Instructions for the task>
The entries below contain a line with "- the norm's" and a line with "It failed twice.". Quote exactly those two lines and all lines between them.

(Collected data)

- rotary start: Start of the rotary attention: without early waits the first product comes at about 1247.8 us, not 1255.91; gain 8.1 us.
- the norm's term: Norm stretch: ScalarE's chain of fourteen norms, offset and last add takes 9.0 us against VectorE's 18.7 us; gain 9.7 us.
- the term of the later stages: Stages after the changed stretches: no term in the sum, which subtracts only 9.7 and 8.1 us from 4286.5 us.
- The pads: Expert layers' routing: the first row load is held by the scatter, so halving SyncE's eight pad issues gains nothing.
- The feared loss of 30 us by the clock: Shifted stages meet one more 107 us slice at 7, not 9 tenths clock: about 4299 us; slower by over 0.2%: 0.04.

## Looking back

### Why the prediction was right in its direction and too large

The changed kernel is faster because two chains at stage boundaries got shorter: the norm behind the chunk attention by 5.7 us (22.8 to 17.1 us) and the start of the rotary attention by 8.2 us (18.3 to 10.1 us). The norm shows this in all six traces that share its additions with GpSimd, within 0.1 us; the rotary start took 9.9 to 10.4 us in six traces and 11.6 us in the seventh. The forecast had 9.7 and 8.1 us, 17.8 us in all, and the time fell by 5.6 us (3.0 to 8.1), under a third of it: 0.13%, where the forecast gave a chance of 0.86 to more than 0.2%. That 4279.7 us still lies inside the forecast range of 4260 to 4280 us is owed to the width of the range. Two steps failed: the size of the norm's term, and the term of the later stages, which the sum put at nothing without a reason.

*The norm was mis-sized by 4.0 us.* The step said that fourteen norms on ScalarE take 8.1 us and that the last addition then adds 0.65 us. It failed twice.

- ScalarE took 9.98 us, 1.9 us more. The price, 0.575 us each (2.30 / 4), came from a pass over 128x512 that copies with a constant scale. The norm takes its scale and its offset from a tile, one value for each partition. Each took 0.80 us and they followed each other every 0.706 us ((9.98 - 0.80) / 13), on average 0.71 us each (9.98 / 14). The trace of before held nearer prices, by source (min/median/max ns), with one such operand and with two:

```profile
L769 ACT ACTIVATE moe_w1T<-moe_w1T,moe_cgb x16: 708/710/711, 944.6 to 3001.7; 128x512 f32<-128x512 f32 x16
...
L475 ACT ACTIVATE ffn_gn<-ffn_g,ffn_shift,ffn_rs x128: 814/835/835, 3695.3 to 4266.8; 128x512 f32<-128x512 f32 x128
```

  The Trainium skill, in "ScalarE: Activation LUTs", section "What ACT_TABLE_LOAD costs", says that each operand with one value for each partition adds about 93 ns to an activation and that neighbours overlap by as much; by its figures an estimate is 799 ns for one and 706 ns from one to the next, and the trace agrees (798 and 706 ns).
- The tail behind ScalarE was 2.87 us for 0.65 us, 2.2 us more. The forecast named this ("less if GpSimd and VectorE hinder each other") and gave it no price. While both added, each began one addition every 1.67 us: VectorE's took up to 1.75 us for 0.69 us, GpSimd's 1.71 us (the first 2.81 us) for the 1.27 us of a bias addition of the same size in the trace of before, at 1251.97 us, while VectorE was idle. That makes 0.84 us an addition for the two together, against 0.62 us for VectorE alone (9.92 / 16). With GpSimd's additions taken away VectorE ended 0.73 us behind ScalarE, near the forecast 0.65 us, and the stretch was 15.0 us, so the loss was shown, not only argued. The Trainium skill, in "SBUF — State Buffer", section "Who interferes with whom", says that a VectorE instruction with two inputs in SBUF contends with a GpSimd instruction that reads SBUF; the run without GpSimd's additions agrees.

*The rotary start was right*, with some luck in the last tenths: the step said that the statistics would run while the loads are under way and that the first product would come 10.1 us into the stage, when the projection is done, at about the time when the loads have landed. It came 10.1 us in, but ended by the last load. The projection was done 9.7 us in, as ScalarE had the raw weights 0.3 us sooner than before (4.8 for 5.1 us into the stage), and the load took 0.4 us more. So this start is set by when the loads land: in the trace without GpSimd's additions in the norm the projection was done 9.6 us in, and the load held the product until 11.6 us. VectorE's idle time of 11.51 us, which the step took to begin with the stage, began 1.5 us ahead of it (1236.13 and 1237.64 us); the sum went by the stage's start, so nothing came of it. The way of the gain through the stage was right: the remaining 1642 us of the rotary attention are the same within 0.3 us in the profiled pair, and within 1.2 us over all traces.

Task answer>
- the norm's term: Norm stretch: ScalarE's chain of fourteen norms, offset and last add takes 9.0 us against VectorE's 18.7 us; gain 9.7 us.
- the term of the later stages: Stages after the changed stretches: no term in the sum, which subtracts only 9.7 and 8.1 us from 4286.5 us.
- The pads: Expert layers' routing: the first row load is held by the scatter, so halving SyncE's eight pad issues gains nothing.
- The feared loss of 30 us by the clock: Shifted stages meet one more 107 us slice at 7, not 9 tenths clock: about 4299 us; slower by over 0.2%: 0.04.

## Looking back

### Why the prediction was right in its direction and too large

The changed kernel is faster because two chains at stage boundaries got shorter: the norm behind the chunk attention by 5.7 us (22.8 to 17.1 us) and the start of the rotary attention by 8.2 us (18.3 to 10.1 us). The norm shows this in all six traces that share its additions with GpSimd, within 0.1 us; the rotary start took 9.9 to 10.4 us in six traces and 11.6 us in the seventh. The forecast had 9.7 and 8.1 us, 17.8 us in all, and the time fell by 5.6 us (3.0 to 8.1), under a third of it: 0.13%, where the forecast gave a chance of 0.86 to more than 0.2%. That 4279.7 us still lies inside the forecast range of 4260 to 4280 us is owed to the width of the range. Two steps failed: the size of the norm's term, and the term of the later stages, which the sum put at nothing without a reason.

*The norm was mis-sized by 4.0 us.* The step said that fourteen norms on ScalarE take 8.1 us and that the last addition then adds 0.65 us. It failed twice.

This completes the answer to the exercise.